For the economy, he said, the key is not the harshness of the law, but the predictability of its enforcement.
‘When Hope Disappears, The Economic Problem Becomes Psychological’
Parvizi said no single factor is crushing families. It is the combination.
Prices rise. Loans remain. Rent puts pressure on households. Salaries do not always keep up. But the hardest part, he said, is the feeling that tomorrow may be even more difficult.
“When a family loses hope for improvement, the economic problem becomes psychological,” he said.
He said today’s adults may be the last generation able to say they lived better than their grandparents. The next generation may not have that chance.
Why GDP Growth Does Not Always Reach Ordinary People
Parvizi said GDP is an average temperature for the economy.
It can grow because of large projects, oil, gas, construction or state spending. But ordinary people feel the economy through their refrigerator, bills, salary and ability to save money.
If growth does not turn into income, competition, jobs and affordable housing, people do not feel it.
That is why, he said, Azerbaijan should measure not only the average salary but also the median salary. The median more accurately shows how half of the population lives.
‘First A Consultation And Time To Fix The Problem, Then A Fine’
Asked what three steps could reduce pressure on citizens and businesses, Parvizi named predictability, partnership and simplification.
First, he said, rules should be more predictable, with fewer sudden changes and more transition periods.
Second, the state should move from a culture of punishment to a culture of partnership.
“First a consultation and time to correct the mistake, then a fine,” he said.
Third, laws should be simplified, especially in tax and customs. For small business and legal employment, working transparently should be easier than hiding.

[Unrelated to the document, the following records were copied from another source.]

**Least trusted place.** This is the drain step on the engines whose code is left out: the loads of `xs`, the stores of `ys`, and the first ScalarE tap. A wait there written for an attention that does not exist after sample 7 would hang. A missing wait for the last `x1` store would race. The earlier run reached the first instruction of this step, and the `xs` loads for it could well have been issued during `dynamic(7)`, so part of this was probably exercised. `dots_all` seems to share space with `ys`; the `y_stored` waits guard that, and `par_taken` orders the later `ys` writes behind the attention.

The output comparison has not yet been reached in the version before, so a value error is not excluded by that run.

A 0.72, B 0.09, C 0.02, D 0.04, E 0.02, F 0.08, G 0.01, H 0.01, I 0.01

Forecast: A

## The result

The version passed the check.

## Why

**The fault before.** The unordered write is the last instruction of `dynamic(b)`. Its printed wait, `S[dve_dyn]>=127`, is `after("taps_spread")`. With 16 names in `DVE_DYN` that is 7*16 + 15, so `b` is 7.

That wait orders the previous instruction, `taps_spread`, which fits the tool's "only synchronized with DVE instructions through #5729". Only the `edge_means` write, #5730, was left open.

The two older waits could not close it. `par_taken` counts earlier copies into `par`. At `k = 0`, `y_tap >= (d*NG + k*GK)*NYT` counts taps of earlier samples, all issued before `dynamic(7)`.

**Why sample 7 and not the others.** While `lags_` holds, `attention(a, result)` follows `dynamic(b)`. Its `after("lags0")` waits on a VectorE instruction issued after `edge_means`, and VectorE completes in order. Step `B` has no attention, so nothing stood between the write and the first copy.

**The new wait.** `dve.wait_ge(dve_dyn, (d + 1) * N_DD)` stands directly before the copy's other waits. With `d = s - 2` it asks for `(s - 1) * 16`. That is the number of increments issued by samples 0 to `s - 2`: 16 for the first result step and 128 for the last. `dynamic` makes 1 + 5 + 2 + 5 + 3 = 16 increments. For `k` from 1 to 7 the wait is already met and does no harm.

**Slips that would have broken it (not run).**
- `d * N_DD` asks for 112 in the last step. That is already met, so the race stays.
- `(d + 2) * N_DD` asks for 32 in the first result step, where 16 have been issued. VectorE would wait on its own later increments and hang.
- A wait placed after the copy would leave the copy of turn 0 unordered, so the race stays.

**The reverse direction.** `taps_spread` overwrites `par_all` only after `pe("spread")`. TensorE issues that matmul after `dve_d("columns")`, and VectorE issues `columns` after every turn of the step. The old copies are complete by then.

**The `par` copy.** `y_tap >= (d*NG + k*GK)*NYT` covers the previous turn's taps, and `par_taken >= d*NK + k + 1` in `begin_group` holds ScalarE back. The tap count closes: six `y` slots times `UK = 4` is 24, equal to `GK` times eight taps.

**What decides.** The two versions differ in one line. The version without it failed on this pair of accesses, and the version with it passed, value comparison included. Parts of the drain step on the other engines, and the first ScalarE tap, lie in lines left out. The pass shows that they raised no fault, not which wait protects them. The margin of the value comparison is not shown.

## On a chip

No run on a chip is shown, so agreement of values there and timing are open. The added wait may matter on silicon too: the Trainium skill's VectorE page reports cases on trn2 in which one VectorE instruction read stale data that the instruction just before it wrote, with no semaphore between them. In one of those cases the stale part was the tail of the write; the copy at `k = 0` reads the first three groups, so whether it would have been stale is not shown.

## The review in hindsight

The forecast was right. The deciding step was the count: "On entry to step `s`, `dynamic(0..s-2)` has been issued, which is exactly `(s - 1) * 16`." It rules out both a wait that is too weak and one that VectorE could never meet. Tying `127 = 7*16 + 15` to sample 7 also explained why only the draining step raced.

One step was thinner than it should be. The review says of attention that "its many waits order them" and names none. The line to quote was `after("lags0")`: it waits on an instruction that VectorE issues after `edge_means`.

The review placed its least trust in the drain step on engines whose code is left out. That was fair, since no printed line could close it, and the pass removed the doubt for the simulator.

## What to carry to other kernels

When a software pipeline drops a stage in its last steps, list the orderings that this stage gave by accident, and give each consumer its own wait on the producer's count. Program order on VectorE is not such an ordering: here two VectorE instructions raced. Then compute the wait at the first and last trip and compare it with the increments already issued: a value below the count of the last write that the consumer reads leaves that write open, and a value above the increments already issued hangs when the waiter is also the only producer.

Parvizi said he was not calling for lower taxes or customs duties. Given Azerbaijan’s current geopolitical environment and the need to rebuild Karabakh, he said, it is difficult to speak about low taxes.
But simplifying the tax system is a real area for reform.

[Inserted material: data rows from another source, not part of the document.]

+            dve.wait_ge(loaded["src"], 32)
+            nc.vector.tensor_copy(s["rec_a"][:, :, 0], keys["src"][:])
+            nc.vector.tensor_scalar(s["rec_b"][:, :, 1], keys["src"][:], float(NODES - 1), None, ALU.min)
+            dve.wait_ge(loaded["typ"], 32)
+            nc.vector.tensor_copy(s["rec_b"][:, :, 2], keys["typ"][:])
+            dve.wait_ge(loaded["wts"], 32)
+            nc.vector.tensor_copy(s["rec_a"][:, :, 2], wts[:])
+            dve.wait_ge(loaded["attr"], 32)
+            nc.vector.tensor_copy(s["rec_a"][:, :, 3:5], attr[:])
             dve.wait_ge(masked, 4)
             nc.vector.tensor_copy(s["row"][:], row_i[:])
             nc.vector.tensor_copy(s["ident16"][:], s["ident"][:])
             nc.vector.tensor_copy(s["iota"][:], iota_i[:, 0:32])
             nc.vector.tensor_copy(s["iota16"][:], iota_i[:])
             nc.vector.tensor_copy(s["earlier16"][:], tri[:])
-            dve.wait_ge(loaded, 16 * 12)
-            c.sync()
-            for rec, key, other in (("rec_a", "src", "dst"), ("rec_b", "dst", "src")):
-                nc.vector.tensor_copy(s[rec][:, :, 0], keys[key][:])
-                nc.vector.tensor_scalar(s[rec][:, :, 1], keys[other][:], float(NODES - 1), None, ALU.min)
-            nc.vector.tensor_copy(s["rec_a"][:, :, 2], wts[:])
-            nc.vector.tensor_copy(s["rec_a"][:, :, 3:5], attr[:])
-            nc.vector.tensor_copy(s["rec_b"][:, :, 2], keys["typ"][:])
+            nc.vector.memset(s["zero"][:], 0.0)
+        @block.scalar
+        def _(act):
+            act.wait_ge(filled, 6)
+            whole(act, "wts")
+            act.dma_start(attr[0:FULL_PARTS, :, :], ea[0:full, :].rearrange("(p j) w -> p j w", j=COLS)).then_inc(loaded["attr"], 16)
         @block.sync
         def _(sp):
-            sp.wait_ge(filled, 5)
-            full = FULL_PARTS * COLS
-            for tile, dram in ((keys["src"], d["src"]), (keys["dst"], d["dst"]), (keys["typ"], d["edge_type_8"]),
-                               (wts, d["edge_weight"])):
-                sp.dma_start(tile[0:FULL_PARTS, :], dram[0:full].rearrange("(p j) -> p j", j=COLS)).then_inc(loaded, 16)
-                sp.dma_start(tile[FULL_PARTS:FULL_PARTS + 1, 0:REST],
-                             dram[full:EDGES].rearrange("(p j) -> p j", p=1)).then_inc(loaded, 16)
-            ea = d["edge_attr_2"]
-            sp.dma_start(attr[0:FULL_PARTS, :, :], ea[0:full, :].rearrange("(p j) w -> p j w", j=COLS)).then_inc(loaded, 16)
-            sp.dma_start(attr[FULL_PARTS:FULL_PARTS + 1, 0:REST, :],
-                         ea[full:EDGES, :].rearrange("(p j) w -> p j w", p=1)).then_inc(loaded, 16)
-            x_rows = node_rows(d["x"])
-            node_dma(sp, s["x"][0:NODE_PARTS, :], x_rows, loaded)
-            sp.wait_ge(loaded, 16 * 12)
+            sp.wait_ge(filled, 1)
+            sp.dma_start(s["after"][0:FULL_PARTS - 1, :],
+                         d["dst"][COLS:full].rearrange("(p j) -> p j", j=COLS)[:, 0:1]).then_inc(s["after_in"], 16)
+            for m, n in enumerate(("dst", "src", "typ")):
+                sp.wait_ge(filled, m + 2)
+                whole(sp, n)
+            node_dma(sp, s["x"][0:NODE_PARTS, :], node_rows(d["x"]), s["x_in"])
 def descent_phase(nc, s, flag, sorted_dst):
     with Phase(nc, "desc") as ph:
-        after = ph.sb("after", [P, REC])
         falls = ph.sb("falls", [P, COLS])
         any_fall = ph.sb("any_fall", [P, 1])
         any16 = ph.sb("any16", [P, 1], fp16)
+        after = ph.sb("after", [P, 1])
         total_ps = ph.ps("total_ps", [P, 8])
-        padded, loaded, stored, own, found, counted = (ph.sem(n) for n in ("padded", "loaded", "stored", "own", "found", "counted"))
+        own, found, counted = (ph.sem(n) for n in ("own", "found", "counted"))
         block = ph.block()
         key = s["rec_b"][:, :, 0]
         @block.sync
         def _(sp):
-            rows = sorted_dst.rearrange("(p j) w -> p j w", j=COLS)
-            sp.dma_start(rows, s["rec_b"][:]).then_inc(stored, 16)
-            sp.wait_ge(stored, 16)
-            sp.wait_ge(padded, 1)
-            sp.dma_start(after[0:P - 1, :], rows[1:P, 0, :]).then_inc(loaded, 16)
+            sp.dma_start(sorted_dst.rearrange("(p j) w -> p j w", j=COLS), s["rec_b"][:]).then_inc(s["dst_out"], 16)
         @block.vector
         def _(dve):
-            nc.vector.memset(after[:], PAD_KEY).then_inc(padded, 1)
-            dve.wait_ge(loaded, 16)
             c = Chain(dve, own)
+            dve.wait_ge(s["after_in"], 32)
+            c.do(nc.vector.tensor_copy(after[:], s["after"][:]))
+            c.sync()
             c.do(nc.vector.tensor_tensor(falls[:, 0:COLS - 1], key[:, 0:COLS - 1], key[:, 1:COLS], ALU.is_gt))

“For a relatively small economy, we have a very complicated tax code,” he said. “Because of this, many entrepreneurs do not want to formalize their business because they fear fines.”
How Azerbaijan Could Become A Regional Center
Parvizi said the question should first be rephrased: why does Azerbaijan want to become a regional center of business and ideas?
He asked whether economic growth itself is currently treated as a central goal.
He said the speeches of the economic elite often revolve around stability and reserves. The world, meanwhile, is going through a major transition that happens roughly once every 100 years. In such periods, the economy often moves into the background.
He pointed to neighboring countries, including Turkey and Russia, where economic priorities are often sacrificed to strengthen statehood.
But if Azerbaijan wants to become a real center, he said, transit alone is not enough.
“Transit is when goods pass through you,” Parvizi said. “A center is when people, capital, companies, universities, startups and ideas come to you.”
For that, he said, Azerbaijan needs independent rules of the game, strong courts, protection of property, quality education, digital public services and openness to talent.
“We already have geography,” he said. “Now we need institutional attractiveness.”
He added that the state’s current priority is likely stability and security. That means institutional reforms may move more slowly than business would like.
‘Business Freedom Means Prices, Salaries And Family Confidence’
Parvizi said the link between business freedom and the wallet of an ordinary person is simple.
When it is easy for businesses to operate, more companies appear. When there are more companies, more jobs are created. When there are more jobs, competition for workers grows. When competition for workers grows, salaries rise.
When rules are fair, businesses do not build fear and risk into the price of goods.
“Business freedom and fairness are not abstract words,” Parvizi said. “They mean prices, salaries and a family’s confidence in tomorrow.”